-- About this exercise --
Return exactly the lines below, starting with the one that has "- The exp streams" and going on through the one that has "wrong in size.**".

Records from a data collection
[Start of section]

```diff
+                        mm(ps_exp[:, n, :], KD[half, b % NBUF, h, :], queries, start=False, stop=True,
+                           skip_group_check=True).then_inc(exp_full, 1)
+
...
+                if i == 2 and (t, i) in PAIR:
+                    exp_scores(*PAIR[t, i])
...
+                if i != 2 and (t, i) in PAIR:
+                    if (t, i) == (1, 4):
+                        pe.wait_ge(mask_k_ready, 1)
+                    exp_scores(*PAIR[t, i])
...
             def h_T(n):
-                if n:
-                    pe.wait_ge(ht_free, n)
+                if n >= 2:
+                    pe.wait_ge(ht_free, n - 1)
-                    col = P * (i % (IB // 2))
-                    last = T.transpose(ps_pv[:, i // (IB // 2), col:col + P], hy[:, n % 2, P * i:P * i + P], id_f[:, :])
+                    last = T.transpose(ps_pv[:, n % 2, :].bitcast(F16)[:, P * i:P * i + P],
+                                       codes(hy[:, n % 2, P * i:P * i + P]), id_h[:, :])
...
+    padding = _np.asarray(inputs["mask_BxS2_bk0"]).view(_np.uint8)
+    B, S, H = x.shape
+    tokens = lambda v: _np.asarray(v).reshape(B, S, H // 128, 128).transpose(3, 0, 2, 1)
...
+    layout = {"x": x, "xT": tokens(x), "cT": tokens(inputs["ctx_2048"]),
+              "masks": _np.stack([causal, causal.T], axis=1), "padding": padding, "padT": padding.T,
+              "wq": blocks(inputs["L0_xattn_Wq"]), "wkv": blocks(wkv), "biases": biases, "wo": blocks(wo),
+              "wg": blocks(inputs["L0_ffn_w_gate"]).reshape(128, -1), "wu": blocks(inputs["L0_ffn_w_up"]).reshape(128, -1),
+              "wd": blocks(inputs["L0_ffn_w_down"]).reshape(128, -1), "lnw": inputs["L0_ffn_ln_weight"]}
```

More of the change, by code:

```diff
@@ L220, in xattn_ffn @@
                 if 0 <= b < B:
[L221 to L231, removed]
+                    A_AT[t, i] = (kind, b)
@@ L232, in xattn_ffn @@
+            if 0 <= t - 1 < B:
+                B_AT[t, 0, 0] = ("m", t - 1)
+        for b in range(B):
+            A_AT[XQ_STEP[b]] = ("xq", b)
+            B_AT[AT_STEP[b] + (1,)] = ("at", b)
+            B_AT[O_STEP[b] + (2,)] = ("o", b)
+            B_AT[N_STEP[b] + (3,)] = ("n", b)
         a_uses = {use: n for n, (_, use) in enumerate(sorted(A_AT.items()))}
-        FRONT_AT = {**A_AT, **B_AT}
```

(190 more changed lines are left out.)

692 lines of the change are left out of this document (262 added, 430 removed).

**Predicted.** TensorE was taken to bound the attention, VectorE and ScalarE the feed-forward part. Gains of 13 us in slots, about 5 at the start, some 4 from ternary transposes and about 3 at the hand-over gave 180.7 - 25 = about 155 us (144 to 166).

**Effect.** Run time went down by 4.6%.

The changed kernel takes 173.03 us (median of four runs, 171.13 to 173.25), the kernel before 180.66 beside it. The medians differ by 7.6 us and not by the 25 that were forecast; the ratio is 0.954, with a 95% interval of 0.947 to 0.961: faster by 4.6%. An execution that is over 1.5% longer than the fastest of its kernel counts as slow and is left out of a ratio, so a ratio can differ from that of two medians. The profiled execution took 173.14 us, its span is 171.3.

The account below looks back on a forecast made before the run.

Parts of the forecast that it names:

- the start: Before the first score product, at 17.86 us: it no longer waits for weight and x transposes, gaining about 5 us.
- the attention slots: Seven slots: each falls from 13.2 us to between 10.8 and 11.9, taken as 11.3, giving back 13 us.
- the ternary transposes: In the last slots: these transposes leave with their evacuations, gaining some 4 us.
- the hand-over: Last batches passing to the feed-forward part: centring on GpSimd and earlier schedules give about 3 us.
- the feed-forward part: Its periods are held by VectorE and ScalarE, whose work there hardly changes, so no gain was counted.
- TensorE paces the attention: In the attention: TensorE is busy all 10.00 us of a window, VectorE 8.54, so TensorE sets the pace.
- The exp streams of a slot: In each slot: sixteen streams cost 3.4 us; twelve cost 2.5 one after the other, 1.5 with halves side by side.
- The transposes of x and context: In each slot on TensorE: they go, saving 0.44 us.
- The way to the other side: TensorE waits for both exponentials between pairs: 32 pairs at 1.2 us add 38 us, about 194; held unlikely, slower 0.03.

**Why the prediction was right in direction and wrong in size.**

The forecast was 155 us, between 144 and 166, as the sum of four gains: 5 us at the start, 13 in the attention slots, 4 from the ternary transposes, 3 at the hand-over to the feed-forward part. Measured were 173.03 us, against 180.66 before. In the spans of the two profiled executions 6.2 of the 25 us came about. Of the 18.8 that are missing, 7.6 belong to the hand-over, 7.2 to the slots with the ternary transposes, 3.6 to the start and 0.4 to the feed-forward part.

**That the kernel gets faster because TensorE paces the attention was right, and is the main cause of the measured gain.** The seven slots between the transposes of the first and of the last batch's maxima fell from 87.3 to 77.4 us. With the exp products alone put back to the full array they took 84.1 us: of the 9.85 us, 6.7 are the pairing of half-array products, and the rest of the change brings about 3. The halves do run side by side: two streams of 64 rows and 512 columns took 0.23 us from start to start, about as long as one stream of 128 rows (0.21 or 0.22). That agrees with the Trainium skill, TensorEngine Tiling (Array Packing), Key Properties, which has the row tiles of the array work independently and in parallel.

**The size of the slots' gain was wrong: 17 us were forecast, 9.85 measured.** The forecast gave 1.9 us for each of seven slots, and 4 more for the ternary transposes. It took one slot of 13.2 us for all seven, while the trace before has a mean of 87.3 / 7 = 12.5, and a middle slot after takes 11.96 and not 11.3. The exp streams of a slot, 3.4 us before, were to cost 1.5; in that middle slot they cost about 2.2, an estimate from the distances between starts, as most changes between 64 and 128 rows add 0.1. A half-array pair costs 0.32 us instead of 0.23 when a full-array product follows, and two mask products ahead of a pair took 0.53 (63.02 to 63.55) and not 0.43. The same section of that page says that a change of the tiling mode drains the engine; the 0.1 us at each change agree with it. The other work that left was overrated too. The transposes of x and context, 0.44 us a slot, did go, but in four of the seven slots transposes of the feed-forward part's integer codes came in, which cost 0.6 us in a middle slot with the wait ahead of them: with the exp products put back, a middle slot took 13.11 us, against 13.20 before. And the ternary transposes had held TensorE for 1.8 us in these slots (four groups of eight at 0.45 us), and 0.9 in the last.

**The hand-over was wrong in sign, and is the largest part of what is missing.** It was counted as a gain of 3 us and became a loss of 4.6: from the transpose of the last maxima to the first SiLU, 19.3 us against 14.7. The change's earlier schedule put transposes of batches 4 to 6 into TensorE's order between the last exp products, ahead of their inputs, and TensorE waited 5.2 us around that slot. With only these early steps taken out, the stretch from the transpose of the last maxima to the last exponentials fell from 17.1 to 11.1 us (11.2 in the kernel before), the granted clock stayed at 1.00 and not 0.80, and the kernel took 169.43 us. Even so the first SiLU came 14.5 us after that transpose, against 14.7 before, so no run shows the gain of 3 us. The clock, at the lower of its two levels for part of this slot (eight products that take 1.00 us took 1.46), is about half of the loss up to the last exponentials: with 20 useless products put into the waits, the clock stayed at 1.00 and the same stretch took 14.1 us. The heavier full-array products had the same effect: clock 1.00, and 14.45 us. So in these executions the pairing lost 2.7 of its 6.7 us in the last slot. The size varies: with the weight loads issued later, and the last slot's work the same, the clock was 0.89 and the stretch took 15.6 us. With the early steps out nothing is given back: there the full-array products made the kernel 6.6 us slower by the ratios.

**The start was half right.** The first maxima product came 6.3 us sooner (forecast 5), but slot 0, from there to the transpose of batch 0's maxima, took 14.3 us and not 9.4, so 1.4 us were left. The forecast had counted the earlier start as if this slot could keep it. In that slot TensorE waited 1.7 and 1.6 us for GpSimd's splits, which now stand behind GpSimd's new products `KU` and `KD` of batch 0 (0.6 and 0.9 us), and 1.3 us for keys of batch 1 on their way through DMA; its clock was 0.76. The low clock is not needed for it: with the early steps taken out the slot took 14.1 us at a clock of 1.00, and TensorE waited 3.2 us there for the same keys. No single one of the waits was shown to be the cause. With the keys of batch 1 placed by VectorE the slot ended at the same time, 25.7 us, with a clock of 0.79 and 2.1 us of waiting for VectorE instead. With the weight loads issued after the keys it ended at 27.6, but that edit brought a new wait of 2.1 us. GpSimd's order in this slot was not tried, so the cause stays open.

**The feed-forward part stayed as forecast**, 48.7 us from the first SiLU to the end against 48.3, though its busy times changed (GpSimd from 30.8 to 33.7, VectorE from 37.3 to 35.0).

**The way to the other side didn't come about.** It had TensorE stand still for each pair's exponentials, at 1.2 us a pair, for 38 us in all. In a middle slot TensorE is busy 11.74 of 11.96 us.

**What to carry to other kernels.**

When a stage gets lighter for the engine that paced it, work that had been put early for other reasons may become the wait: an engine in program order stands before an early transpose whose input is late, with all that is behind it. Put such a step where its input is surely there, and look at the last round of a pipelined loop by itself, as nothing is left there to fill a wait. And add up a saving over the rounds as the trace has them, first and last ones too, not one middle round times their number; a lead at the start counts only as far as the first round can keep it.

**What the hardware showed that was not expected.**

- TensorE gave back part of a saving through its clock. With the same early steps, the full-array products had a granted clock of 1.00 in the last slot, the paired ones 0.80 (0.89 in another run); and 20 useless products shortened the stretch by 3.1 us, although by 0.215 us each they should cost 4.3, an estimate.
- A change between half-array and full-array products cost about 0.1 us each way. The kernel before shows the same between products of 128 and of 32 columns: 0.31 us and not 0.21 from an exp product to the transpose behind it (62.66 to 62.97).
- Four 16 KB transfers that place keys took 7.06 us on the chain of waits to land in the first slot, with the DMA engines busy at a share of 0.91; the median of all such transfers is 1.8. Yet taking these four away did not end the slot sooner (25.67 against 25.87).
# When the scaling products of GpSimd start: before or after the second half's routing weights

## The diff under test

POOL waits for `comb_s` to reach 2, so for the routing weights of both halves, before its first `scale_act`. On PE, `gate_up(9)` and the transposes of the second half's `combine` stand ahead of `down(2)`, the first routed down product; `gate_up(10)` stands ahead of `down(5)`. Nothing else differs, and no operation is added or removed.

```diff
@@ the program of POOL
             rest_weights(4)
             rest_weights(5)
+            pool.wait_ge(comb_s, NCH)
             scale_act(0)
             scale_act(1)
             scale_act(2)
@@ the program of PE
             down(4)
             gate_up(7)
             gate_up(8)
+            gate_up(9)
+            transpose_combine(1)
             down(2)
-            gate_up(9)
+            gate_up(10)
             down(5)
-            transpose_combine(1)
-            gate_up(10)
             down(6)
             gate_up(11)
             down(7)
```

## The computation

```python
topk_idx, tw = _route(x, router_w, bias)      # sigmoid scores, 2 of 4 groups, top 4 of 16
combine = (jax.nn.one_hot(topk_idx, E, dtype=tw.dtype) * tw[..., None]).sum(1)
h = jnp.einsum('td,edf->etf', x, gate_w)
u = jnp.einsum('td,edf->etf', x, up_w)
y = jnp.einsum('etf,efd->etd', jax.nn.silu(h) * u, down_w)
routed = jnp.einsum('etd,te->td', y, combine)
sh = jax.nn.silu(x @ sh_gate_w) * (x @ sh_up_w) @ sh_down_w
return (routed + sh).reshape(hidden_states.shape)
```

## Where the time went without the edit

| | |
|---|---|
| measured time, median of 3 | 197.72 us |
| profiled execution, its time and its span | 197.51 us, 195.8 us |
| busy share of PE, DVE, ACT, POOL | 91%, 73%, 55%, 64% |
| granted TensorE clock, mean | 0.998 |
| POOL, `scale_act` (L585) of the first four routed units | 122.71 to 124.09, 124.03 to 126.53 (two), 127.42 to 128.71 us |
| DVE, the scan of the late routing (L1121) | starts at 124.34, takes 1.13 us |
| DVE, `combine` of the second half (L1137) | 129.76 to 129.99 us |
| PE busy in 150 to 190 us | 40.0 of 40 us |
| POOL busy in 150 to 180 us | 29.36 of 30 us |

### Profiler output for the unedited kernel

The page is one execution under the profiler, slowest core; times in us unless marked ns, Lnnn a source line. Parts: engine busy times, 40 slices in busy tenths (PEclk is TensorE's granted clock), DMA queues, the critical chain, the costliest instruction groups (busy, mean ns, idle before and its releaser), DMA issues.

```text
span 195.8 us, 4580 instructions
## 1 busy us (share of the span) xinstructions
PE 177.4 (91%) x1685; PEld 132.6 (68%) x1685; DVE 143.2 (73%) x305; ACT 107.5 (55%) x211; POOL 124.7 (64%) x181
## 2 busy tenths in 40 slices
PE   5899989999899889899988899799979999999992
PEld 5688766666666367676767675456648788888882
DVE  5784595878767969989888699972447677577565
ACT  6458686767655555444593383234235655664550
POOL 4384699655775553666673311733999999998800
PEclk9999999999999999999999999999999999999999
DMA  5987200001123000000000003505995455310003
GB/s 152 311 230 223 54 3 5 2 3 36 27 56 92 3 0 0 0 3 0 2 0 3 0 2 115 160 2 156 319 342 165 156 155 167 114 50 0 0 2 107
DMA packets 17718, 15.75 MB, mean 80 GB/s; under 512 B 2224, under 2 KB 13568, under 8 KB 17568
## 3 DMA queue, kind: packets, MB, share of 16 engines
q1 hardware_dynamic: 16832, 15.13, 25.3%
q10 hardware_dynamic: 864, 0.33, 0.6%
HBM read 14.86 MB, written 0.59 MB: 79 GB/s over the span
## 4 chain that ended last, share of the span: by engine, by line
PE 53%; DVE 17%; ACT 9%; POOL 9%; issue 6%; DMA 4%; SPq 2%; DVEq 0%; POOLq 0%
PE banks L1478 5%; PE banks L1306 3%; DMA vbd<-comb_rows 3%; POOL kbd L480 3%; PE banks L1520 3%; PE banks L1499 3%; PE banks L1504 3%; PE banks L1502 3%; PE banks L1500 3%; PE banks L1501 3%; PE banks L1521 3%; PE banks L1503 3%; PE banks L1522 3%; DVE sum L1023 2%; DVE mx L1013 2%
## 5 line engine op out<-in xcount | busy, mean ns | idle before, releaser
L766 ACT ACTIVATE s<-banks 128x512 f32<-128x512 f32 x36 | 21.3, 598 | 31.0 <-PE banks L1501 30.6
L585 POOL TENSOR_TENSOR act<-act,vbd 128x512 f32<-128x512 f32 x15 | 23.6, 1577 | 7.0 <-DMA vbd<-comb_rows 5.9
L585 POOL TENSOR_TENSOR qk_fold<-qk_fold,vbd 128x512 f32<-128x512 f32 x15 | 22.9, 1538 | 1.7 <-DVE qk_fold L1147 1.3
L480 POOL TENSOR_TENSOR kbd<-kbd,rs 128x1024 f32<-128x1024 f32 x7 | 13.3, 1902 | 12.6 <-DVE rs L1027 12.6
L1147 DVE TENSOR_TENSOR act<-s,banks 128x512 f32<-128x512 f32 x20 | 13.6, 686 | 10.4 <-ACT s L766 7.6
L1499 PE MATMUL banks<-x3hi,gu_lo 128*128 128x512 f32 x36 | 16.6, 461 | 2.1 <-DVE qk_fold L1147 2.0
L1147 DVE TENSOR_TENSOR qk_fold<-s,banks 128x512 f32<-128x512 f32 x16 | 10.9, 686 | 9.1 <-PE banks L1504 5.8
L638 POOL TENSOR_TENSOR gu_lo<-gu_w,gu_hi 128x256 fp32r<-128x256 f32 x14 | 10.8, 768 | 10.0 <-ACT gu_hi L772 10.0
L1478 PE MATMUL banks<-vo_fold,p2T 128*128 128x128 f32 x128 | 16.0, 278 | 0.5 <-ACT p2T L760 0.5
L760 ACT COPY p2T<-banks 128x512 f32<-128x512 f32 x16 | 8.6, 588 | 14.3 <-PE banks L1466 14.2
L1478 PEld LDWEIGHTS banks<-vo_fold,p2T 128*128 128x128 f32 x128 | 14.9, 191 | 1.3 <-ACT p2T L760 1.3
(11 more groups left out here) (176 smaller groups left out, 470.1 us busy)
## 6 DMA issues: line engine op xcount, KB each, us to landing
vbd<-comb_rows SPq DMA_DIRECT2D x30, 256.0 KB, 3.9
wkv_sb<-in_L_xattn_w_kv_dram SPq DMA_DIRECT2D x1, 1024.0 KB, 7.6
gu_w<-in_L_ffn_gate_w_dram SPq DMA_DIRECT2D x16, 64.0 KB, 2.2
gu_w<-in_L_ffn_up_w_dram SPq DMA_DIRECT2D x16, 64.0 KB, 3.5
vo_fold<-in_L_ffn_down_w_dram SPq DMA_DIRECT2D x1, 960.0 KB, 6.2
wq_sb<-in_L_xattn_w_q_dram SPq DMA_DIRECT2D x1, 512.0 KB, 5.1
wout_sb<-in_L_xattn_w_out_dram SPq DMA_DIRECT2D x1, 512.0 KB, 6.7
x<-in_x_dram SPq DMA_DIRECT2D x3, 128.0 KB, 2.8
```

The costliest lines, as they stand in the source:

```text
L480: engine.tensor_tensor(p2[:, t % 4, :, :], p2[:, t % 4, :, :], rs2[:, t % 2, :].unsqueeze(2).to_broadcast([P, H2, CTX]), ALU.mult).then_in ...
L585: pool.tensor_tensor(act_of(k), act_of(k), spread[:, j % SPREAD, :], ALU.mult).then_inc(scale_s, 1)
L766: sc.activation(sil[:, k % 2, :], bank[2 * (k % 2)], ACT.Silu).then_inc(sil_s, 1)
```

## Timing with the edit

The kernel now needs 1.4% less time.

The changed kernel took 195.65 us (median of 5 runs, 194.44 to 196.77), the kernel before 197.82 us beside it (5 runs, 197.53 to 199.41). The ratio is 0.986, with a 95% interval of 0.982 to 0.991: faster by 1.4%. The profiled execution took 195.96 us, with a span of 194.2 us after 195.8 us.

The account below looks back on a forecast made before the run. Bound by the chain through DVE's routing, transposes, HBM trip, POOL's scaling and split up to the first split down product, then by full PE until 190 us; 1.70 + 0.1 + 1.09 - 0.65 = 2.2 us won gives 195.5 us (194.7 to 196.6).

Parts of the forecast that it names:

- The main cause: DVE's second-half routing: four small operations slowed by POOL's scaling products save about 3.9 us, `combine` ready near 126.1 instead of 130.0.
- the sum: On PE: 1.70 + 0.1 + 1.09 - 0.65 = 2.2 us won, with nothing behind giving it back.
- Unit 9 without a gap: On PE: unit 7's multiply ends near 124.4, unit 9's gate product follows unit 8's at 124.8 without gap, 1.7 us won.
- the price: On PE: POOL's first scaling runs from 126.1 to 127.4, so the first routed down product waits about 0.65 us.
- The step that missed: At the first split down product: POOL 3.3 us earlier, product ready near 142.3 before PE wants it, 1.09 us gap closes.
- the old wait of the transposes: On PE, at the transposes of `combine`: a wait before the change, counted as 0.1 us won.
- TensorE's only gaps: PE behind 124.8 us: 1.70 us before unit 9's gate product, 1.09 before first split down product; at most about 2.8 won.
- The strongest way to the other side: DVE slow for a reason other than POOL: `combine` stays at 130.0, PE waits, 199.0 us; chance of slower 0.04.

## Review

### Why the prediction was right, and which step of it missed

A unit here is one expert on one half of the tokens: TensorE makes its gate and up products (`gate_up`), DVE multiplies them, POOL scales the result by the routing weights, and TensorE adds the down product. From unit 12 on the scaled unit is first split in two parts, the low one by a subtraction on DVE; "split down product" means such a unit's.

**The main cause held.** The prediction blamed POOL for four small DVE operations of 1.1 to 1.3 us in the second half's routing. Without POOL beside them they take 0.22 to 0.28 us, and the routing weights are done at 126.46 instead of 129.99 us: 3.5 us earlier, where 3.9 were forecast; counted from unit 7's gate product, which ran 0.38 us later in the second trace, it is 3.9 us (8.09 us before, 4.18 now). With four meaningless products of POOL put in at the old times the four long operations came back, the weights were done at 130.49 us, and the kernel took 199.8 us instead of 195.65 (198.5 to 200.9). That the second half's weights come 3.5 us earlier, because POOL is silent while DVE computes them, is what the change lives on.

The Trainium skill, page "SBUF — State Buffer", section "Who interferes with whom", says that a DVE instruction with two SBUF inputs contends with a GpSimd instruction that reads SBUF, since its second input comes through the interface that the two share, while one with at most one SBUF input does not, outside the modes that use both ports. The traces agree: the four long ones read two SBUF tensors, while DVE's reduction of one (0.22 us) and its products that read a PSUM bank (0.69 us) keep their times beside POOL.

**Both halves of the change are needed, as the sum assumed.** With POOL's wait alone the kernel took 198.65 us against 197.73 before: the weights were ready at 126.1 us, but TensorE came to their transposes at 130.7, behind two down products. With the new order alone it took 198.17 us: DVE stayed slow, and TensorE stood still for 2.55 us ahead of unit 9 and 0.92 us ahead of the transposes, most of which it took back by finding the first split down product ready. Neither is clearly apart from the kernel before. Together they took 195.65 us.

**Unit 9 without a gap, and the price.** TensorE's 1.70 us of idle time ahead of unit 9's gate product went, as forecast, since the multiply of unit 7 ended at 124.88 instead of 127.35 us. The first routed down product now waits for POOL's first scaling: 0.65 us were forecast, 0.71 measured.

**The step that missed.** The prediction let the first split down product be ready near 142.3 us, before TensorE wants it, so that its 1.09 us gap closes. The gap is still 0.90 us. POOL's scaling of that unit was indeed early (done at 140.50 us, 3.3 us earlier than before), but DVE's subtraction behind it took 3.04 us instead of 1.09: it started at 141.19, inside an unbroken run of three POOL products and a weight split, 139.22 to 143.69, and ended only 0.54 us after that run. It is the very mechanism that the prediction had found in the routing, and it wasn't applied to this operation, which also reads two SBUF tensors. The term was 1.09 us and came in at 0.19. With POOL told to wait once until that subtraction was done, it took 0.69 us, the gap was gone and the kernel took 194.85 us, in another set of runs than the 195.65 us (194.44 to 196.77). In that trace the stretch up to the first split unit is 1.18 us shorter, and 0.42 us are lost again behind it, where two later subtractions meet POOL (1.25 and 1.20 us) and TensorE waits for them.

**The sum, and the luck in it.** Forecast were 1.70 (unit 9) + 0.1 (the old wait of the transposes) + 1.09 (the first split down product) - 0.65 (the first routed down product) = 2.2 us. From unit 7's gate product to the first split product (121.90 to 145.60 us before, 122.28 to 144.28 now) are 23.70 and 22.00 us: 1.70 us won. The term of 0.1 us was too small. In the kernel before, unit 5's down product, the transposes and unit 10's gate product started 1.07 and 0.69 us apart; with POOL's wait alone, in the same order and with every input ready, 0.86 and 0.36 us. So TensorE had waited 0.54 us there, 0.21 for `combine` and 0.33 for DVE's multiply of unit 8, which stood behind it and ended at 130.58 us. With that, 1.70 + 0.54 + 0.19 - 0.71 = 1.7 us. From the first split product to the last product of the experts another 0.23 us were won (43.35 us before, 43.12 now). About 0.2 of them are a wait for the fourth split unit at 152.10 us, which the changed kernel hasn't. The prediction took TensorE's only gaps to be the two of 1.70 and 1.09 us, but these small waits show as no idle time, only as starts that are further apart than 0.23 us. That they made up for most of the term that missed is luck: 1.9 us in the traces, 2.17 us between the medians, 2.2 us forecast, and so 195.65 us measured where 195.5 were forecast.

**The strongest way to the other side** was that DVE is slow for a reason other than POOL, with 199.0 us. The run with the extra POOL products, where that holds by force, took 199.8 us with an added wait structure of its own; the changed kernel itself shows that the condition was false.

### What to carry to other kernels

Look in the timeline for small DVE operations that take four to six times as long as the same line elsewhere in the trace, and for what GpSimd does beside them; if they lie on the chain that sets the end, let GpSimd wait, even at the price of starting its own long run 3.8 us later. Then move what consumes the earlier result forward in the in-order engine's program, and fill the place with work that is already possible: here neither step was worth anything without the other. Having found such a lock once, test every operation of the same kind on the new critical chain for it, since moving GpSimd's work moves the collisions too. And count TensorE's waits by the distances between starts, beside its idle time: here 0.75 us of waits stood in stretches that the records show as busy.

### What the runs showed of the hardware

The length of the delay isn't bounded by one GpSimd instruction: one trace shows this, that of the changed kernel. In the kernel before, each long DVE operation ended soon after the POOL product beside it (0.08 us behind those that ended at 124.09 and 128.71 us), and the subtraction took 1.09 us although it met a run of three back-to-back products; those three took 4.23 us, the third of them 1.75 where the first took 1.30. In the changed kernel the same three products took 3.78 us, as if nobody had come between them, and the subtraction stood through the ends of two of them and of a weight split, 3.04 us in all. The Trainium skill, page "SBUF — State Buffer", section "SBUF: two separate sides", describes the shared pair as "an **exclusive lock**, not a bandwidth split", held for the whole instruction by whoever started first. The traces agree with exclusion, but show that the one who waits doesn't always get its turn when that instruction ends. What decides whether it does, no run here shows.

[End of section]

-- Problem solution --
- The exp streams of a slot: In each slot: sixteen streams cost 3.4 us; twelve cost 2.5 one after the other, 1.5 with halves side by side.
- The transposes of x and context: In each slot on TensorE: they go, saving 0.44 us.
- The way to the other side: TensorE waits for both exponentials between pairs: 32 pairs at 1.2 us add 38 us, about 194; held unlikely, slower 0.03.

**Why the prediction was right in direction and wrong in size.**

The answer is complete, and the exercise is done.